▶ [Instructions to follow] Your answer is a copy of every line in the records where "left" appears.

▶ [Information given]
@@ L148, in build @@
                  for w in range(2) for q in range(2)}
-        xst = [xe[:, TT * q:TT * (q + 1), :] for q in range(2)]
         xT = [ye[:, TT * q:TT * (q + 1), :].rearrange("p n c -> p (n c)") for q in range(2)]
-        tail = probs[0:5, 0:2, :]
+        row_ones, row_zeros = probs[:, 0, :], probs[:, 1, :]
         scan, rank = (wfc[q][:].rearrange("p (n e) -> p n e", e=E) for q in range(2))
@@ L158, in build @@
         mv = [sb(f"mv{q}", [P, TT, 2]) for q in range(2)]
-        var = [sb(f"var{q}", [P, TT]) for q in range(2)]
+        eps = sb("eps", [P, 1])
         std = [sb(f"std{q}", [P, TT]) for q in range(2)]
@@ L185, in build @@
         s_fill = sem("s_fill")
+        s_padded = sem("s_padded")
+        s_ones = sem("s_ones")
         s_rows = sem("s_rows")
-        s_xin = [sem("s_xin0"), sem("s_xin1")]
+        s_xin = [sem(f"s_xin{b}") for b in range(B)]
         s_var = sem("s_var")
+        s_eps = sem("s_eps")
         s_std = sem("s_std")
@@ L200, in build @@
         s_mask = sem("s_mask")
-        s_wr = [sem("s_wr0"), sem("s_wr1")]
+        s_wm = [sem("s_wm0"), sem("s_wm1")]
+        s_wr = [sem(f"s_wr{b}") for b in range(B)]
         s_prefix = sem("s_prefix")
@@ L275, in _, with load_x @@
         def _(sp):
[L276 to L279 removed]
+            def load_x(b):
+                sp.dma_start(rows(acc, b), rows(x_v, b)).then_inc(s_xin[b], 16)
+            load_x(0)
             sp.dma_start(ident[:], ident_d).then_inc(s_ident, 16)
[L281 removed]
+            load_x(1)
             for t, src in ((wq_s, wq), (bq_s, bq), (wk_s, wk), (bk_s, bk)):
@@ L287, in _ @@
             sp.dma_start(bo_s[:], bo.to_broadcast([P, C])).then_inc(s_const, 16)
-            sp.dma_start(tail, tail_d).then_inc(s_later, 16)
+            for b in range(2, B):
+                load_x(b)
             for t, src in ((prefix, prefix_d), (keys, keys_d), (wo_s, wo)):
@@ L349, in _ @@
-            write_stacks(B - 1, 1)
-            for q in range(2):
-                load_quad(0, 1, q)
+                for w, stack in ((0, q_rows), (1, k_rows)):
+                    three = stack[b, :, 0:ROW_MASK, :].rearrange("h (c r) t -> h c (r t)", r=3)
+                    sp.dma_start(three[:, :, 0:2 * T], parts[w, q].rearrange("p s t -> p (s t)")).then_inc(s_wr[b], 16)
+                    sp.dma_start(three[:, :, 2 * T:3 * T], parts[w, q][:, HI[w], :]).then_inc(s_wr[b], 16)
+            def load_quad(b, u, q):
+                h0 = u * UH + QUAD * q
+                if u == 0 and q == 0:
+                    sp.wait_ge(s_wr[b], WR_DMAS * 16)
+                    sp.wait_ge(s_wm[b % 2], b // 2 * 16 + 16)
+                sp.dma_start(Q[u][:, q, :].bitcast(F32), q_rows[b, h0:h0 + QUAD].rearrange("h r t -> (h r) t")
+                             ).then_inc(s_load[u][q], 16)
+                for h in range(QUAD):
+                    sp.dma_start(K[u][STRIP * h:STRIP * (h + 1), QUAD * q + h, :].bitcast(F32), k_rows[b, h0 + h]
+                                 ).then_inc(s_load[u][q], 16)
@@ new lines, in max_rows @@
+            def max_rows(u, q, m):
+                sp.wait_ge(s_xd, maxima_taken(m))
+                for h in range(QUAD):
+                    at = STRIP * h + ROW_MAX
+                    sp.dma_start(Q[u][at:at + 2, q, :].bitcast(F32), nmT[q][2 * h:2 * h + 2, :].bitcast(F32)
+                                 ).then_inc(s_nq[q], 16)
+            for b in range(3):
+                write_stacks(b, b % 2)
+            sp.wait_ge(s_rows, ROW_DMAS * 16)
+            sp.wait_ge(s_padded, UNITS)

---

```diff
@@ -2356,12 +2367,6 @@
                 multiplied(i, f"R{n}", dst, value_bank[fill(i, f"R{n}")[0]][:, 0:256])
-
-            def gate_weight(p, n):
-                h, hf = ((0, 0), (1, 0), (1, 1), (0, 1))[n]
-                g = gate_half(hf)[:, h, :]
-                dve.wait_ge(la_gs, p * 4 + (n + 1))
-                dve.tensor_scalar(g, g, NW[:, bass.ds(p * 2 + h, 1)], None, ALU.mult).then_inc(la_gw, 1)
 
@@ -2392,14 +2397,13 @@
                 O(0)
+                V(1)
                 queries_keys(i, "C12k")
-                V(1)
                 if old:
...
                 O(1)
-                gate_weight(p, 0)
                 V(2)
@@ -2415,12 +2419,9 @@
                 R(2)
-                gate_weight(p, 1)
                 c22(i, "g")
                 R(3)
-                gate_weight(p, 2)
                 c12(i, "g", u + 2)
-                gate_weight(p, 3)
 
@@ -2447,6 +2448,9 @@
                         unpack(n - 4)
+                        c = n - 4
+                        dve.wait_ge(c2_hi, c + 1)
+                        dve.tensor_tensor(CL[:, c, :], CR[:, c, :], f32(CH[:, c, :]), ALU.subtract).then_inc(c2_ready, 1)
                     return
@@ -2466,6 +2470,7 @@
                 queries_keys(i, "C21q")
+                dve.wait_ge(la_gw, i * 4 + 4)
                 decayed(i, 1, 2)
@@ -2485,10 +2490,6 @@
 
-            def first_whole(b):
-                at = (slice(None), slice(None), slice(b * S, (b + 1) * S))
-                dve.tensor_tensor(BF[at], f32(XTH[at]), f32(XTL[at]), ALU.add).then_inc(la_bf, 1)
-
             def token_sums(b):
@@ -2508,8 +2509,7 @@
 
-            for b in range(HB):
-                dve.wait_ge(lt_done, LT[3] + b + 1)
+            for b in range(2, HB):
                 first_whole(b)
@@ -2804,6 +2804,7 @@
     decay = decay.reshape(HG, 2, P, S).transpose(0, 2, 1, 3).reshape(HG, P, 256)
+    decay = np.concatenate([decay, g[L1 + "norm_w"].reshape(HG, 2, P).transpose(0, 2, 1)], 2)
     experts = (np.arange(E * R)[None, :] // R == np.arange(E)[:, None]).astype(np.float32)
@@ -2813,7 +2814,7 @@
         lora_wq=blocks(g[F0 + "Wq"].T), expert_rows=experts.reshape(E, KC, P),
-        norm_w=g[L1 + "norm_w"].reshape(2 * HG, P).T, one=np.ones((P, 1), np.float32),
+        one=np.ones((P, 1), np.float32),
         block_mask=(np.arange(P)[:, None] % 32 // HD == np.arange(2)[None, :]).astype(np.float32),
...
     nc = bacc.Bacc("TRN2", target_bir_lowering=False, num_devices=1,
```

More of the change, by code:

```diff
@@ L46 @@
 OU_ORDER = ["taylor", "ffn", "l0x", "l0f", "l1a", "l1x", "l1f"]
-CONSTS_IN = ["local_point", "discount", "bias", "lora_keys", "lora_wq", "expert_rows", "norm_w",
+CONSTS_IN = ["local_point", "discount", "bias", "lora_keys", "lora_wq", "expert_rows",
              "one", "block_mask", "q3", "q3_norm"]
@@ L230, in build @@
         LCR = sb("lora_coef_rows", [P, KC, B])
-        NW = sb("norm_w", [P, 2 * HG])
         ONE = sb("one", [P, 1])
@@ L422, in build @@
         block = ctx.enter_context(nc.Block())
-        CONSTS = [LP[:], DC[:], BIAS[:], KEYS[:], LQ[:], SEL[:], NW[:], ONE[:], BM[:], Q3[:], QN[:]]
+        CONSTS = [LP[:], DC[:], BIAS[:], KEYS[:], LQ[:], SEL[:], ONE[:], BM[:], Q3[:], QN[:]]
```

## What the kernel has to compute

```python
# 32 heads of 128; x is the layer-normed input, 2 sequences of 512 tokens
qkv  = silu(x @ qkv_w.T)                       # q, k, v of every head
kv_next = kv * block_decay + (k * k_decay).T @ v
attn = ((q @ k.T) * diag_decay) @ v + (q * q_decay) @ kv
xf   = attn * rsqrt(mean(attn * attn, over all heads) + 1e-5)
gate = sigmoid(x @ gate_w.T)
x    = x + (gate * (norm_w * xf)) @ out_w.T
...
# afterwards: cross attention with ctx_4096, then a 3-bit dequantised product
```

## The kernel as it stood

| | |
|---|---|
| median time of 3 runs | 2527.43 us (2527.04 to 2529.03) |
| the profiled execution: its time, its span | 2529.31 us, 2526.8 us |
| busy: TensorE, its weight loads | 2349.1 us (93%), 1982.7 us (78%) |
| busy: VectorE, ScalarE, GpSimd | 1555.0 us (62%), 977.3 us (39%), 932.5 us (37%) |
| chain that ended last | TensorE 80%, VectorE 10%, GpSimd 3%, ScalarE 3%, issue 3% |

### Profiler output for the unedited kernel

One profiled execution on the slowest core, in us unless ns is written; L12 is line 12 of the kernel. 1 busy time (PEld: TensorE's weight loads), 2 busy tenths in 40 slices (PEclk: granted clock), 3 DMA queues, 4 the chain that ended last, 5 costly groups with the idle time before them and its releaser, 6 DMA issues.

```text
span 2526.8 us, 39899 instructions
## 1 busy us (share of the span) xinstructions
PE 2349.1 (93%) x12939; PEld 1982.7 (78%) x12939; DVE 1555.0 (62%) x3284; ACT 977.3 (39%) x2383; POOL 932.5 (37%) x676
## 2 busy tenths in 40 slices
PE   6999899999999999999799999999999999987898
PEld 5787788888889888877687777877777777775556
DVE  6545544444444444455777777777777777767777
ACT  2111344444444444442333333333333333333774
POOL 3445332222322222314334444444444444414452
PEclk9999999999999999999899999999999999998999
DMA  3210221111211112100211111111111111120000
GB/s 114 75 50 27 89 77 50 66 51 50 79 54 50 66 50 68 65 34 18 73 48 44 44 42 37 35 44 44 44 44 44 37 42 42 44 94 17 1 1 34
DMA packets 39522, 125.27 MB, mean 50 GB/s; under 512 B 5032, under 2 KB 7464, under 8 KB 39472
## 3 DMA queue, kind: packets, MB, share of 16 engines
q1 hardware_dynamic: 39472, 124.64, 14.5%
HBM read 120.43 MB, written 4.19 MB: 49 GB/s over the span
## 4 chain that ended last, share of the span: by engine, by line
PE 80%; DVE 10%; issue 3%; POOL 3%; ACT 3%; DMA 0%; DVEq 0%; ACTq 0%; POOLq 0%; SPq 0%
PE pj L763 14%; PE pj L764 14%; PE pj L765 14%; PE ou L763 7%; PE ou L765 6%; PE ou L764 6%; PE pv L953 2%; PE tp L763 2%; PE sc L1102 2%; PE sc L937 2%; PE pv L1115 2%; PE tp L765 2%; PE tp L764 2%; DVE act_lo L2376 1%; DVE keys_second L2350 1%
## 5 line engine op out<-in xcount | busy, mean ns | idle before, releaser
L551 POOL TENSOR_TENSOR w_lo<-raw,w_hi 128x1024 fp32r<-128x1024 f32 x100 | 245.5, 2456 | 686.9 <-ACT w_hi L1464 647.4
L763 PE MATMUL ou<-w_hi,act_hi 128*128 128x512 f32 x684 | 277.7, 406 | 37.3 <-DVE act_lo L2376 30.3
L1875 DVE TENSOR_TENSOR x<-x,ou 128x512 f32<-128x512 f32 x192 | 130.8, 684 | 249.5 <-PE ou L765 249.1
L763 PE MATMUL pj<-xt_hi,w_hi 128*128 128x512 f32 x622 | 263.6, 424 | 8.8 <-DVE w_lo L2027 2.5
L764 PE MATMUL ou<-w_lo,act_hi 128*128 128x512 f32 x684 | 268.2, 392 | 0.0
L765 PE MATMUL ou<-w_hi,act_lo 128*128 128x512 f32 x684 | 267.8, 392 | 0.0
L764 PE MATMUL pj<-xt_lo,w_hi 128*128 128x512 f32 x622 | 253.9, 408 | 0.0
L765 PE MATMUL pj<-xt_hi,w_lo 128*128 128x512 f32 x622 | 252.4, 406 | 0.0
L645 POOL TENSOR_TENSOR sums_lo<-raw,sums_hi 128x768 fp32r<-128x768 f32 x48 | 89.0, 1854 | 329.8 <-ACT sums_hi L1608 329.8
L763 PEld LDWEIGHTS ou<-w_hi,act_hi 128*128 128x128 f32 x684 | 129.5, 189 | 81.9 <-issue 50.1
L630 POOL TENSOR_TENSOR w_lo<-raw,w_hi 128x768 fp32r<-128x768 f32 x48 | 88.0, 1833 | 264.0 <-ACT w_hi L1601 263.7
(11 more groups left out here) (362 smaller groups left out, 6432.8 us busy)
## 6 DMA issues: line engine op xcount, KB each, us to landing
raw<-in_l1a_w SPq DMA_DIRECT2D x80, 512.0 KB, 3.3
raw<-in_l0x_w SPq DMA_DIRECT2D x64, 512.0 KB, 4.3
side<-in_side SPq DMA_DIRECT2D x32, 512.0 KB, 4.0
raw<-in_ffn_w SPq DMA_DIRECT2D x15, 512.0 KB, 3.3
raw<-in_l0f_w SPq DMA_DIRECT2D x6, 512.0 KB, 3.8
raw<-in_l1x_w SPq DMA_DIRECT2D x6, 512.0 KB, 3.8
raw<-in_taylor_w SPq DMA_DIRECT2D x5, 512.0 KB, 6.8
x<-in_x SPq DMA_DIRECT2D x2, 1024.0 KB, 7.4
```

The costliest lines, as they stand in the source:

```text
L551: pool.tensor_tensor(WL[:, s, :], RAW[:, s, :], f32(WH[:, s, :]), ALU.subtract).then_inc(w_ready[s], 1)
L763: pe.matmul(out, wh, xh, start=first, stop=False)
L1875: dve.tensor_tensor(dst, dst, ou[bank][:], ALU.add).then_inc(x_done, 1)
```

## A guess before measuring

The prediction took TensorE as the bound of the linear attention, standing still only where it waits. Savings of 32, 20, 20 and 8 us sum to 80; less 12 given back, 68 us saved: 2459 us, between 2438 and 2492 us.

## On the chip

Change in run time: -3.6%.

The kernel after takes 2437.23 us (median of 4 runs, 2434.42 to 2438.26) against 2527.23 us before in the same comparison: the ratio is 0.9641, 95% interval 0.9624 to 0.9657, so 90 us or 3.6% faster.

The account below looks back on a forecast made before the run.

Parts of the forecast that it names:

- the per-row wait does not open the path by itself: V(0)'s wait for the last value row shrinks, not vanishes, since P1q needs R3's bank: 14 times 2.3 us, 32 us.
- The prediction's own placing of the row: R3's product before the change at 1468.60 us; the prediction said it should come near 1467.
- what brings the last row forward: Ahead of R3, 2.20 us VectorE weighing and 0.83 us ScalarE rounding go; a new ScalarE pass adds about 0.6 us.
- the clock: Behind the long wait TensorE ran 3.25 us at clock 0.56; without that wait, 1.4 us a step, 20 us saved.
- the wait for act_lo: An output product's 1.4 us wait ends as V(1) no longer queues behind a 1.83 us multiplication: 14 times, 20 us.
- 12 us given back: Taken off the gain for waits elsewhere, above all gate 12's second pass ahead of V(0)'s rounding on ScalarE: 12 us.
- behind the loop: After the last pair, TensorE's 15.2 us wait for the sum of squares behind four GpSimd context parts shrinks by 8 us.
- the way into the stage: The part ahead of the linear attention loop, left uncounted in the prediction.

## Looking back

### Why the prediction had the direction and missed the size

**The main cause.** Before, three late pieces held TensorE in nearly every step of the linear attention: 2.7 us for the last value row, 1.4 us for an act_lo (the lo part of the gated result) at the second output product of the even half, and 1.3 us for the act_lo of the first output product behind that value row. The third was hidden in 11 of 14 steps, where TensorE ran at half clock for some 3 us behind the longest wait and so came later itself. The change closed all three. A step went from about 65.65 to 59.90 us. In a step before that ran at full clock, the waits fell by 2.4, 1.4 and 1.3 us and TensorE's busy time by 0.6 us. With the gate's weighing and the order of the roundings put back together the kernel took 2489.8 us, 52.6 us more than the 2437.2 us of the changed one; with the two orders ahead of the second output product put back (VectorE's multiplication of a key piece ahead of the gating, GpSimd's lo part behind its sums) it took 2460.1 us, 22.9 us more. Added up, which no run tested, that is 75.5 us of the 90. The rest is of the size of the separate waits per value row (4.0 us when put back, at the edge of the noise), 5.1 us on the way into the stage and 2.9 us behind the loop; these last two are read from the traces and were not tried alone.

▶ [Answer section]
(11 more groups left out here) (362 smaller groups left out, 6432.8 us busy)
- the way into the stage: The part ahead of the linear attention loop, left uncounted in the prediction.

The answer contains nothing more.